In approximately 15 percent of cases where couples are unable to conceive, the underlying cause remains unknown. Now, research at University of California San Diego School of Medicine, Division of Biological Sciences has identified ZFP36L2 — L2 for short — a protein in mice that has to be present in eggs for them to complete normal development. Without it eggs appear normal, but cannot be fertilized by sperm. Female mice lacking L2 in their eggs ovulate and are otherwise healthy, but produce no offspring.
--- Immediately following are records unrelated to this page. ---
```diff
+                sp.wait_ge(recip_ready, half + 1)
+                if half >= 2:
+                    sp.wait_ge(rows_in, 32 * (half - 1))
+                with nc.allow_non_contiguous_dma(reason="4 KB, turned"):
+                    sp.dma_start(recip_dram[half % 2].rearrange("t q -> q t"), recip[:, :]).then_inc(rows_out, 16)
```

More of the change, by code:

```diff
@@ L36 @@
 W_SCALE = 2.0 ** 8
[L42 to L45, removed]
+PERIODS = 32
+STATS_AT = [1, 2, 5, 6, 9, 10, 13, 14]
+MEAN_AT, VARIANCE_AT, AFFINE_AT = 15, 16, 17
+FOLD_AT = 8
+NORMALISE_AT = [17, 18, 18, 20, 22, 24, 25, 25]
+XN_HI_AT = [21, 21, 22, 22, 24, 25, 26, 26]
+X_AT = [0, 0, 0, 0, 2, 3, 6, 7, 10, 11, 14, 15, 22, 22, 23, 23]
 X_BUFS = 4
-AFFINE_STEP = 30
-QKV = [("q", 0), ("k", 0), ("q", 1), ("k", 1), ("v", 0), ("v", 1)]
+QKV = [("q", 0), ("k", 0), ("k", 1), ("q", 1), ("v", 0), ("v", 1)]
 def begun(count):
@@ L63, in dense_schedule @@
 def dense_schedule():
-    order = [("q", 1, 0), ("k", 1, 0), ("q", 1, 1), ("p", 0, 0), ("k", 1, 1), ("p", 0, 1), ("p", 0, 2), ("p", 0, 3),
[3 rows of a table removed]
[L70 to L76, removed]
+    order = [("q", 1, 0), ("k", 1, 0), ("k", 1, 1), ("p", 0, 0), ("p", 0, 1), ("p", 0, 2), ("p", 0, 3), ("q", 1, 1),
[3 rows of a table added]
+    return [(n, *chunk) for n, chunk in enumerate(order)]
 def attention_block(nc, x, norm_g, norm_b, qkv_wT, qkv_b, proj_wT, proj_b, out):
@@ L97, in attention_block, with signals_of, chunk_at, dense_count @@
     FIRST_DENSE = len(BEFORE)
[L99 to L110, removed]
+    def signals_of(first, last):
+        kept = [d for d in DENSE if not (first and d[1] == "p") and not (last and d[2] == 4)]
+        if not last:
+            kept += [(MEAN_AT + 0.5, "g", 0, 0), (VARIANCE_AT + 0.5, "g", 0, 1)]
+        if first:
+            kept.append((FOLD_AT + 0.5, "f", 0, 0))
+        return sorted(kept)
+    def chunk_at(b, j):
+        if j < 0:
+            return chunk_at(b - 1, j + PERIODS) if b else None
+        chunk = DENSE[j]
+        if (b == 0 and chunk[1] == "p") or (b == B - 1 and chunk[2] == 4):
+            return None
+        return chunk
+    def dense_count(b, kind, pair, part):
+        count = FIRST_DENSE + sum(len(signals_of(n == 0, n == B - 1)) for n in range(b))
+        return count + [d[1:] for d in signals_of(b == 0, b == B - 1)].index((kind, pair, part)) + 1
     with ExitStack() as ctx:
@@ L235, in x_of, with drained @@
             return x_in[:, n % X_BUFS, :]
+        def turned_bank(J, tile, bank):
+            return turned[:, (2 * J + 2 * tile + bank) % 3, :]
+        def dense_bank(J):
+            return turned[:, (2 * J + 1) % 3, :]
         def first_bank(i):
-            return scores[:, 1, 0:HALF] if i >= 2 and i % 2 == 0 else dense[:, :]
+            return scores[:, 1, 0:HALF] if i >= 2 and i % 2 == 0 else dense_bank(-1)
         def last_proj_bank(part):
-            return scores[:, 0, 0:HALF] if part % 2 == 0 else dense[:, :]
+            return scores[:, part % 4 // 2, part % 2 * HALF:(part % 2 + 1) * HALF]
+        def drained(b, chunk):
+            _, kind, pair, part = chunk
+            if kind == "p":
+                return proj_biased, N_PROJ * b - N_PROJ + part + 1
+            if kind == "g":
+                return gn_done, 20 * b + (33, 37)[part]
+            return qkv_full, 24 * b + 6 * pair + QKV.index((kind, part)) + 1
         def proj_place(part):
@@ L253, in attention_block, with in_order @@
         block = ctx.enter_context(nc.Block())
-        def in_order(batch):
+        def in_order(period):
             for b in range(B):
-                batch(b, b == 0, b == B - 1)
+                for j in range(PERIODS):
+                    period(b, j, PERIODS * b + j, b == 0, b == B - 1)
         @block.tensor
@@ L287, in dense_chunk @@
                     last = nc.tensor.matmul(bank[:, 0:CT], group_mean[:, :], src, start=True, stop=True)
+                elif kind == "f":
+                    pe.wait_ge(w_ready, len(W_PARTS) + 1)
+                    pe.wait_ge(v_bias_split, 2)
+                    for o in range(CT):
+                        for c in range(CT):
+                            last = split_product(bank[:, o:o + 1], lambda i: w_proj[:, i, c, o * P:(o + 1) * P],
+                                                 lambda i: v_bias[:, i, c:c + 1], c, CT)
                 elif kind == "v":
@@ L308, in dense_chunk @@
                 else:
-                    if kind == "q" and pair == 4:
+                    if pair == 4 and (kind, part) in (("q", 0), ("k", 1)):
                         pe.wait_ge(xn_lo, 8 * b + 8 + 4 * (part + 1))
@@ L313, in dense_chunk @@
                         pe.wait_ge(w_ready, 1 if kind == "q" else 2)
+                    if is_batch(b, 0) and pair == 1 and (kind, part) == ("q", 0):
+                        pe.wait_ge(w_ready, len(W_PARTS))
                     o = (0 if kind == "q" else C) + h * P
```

As humans also have the L2 protein, this finding, published February 5 in Developmental Cell, gives research a new place to look for answers to these currently unexplained causes of female infertility.
Explains senior author Heidi Cook-Andersen MD PhD, assistant professor of reproductive medicine and biological sciences at UC San Diego, and physician at the UC San Diego-affiliated Reproductive Partners Fertility Center-San Diego: "In my clinical practice, I work with couples struggling with infertility. All of their tests come back normal. But, there are many things important for fertility that we still haven't discovered and we can't test for what we don't know. That's why this study is so exciting to us. It's another clue."
To answer this question, Cook-Andersen and her team worked with female mice engineered to completely lack the L2 protein in their eggs. The protein continued to function normally in all other parts of the mouse body.
To determine what effect this had on fertility, Cook-Andersen's team set up fertile male mice with 10 females lacking L2 in their eggs, and 10 normal females. Then they tracked the groups for six months. In that time, normal mice produced regularly, giving birth to a litter of seven or eight pups approximately every 21 days, having a total of about 60 baby mice.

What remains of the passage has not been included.